[Records to process]
= = =

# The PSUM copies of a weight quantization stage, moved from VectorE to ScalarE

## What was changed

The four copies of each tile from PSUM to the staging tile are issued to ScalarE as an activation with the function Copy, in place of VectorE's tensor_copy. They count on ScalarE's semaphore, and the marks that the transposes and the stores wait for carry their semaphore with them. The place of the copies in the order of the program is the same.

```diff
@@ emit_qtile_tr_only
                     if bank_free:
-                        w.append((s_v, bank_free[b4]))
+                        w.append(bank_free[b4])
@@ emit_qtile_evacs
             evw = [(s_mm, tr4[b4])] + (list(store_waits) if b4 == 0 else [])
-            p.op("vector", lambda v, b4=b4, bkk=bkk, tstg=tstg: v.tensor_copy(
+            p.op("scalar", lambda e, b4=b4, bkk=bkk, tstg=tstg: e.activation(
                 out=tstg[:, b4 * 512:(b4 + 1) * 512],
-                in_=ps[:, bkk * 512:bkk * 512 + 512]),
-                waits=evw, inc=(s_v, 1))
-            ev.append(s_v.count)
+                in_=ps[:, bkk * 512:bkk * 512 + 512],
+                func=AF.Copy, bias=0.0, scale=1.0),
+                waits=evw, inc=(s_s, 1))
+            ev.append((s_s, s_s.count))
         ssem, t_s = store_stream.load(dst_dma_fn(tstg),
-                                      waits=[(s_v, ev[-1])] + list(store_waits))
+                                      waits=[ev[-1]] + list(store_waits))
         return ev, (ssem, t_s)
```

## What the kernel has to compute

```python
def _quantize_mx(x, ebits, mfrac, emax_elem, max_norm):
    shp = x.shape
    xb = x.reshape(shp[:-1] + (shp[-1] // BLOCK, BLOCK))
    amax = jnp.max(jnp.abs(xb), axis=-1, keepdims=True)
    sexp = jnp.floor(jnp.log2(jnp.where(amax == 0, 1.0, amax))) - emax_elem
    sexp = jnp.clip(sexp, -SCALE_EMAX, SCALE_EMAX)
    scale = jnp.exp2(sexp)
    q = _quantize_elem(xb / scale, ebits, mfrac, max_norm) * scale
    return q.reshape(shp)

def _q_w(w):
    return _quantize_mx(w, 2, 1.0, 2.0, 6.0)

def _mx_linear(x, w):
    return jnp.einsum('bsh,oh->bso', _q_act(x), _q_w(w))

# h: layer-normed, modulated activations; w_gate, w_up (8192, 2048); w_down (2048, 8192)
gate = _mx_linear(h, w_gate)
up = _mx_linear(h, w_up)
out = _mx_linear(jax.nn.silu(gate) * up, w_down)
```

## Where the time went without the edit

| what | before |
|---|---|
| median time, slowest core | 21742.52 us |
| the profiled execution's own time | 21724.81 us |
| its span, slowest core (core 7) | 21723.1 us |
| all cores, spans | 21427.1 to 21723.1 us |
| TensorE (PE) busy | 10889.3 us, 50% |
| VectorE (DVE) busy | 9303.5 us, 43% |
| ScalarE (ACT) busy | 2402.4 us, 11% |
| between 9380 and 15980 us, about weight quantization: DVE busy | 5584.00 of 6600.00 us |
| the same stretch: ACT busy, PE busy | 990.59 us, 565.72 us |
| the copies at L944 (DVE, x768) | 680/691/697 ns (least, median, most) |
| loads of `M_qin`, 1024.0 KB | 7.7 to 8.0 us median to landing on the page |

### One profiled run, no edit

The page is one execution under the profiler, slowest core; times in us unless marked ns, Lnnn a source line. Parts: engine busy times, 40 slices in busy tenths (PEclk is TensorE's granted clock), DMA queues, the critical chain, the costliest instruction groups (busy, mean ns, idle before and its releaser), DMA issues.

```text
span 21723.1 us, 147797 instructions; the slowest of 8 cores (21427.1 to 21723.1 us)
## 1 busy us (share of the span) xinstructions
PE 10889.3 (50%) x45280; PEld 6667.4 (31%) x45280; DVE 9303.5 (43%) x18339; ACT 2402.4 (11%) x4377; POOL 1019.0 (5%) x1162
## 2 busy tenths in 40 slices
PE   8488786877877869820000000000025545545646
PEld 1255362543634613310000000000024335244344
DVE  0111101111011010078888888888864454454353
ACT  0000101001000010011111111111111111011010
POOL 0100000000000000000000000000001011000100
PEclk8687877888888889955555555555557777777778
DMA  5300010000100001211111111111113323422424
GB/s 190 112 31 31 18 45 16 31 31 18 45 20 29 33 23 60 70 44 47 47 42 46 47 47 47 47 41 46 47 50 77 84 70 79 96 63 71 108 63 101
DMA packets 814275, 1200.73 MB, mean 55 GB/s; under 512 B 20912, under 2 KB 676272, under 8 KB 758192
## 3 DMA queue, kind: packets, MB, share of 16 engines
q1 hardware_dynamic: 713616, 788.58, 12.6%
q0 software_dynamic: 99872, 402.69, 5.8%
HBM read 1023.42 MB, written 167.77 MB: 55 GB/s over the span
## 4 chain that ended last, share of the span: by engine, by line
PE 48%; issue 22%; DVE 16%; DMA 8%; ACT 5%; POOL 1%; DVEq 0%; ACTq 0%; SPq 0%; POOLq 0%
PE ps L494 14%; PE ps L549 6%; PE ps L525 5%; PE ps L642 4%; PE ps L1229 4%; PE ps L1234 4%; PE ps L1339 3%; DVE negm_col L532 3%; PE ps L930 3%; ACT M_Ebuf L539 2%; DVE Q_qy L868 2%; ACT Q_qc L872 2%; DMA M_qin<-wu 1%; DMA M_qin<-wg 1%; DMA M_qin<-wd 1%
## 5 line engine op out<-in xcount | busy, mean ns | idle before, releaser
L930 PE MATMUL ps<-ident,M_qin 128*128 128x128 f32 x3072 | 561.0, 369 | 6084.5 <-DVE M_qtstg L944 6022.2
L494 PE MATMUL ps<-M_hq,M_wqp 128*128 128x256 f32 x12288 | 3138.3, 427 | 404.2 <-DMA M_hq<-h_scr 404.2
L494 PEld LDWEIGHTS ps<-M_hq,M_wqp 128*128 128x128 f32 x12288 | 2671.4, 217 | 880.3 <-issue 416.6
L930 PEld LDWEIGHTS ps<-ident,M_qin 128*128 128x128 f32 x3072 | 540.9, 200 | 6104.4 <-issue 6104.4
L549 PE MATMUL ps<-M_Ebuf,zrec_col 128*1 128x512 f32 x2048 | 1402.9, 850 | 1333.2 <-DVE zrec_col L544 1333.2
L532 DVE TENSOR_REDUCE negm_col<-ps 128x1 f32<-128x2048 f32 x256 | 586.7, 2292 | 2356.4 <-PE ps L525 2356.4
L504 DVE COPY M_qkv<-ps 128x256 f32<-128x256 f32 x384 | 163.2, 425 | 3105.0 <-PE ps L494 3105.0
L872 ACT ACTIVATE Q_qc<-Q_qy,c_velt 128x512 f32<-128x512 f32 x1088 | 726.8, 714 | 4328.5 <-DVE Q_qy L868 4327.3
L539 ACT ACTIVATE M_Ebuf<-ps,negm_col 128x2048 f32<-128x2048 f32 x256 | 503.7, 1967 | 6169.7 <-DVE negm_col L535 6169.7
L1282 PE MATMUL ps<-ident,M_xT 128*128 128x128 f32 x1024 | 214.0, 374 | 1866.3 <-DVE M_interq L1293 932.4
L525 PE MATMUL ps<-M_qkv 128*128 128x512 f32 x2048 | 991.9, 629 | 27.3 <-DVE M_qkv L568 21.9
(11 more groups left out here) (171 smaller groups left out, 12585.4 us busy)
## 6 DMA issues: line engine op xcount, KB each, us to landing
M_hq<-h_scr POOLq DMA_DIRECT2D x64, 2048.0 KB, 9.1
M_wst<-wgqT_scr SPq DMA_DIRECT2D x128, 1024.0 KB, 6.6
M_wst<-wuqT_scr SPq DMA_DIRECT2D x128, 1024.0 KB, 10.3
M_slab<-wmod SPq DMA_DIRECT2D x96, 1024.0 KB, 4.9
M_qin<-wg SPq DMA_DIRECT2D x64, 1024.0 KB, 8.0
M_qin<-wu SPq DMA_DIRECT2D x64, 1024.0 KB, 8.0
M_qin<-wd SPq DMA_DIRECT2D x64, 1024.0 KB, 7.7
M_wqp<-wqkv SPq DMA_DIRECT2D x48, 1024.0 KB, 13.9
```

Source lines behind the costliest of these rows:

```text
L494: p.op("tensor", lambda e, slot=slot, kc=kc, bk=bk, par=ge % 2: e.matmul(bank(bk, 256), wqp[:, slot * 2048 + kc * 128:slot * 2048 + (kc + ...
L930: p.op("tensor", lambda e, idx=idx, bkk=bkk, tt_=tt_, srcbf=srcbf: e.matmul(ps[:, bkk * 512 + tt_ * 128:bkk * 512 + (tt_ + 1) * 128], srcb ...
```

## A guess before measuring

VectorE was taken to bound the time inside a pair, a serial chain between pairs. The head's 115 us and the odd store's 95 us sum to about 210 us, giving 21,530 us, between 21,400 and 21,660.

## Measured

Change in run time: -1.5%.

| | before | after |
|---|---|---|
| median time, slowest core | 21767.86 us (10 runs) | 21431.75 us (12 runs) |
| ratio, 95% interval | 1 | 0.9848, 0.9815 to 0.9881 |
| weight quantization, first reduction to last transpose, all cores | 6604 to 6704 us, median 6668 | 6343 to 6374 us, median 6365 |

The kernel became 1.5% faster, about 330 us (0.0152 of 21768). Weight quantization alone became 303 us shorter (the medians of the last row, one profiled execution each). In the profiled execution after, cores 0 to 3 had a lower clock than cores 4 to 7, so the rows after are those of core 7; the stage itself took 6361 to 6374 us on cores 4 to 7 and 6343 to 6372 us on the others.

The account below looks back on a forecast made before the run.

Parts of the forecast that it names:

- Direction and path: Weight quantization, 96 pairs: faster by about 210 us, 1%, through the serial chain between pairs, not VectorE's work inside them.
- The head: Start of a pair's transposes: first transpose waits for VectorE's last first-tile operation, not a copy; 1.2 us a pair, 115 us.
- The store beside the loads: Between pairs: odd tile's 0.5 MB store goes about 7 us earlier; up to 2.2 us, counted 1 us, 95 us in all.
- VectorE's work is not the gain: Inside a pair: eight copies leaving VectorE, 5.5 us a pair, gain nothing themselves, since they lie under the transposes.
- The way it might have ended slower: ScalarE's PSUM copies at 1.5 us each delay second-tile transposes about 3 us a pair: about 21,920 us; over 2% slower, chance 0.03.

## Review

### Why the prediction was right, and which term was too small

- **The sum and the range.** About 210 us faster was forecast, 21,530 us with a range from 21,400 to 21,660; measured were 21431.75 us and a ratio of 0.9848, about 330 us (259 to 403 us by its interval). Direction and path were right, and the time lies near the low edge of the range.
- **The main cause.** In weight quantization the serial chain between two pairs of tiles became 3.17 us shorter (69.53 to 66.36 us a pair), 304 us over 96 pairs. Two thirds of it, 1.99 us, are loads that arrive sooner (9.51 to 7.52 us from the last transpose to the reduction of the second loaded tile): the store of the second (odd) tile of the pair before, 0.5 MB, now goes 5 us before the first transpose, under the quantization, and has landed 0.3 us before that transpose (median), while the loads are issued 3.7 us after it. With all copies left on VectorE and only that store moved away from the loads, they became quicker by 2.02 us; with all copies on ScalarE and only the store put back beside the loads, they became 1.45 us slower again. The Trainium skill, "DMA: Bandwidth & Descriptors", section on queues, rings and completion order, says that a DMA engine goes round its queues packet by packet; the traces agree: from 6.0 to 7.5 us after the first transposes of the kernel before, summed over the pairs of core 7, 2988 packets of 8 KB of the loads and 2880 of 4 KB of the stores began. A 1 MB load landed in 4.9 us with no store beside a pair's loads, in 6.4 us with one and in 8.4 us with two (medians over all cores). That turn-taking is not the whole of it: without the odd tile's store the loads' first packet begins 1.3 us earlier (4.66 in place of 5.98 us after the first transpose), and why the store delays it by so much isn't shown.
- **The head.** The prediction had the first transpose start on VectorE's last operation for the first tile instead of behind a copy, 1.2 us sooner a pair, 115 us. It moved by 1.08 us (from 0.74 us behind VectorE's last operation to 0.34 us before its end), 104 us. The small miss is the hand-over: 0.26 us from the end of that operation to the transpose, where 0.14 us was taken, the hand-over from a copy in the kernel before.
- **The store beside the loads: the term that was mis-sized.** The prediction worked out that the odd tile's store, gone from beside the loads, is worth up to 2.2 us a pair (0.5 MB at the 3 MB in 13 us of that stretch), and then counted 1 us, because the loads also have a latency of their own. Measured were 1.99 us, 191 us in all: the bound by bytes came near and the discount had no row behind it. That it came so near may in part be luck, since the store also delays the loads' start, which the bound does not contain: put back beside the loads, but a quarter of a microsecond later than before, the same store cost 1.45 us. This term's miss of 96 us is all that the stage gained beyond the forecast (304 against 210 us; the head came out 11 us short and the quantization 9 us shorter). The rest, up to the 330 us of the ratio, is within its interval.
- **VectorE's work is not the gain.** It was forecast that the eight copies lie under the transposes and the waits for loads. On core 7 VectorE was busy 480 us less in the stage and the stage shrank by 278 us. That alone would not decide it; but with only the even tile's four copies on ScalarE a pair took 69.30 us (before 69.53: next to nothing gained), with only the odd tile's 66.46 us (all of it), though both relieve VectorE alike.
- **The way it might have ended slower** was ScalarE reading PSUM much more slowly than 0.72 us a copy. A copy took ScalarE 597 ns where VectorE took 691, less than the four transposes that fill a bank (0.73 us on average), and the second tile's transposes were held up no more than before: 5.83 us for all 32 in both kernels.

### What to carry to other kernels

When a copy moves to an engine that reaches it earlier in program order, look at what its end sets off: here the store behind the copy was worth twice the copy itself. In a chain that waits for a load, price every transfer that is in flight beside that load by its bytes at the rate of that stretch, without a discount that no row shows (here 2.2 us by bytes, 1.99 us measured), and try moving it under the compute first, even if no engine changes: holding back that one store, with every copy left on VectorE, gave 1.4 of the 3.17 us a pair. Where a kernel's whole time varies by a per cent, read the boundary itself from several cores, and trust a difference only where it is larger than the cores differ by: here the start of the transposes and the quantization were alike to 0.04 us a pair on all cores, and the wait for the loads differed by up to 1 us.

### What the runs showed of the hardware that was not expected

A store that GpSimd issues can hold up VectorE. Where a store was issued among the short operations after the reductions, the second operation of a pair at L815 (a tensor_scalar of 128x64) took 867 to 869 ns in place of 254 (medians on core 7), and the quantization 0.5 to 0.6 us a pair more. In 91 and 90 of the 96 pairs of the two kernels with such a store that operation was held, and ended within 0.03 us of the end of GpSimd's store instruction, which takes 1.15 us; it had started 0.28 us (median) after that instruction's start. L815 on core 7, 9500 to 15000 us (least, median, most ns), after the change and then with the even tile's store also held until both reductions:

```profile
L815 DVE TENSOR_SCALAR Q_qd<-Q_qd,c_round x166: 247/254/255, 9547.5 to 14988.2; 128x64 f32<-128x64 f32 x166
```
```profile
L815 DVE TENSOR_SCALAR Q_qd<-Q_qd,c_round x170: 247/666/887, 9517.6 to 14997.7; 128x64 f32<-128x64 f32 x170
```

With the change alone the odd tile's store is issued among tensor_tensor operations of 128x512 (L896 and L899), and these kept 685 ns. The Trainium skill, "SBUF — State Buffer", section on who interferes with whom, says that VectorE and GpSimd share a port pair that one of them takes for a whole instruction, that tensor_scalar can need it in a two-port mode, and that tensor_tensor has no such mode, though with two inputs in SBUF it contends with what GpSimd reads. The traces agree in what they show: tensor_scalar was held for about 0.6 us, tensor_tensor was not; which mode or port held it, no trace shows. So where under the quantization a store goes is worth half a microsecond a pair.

= = =

[What is required]
Show each line in the entries that holds the string "Parts".

[Result of this exercise]
The page is one execution under the profiler, slowest core; times in us unless marked ns, Lnnn a source line. Parts: engine busy times, 40 slices in busy tenths (PEclk is TensorE's granted clock), DMA queues, the critical chain, the costliest instruction groups (busy, mean ns, idle before and its releaser), DMA issues.
Parts of the forecast that it names:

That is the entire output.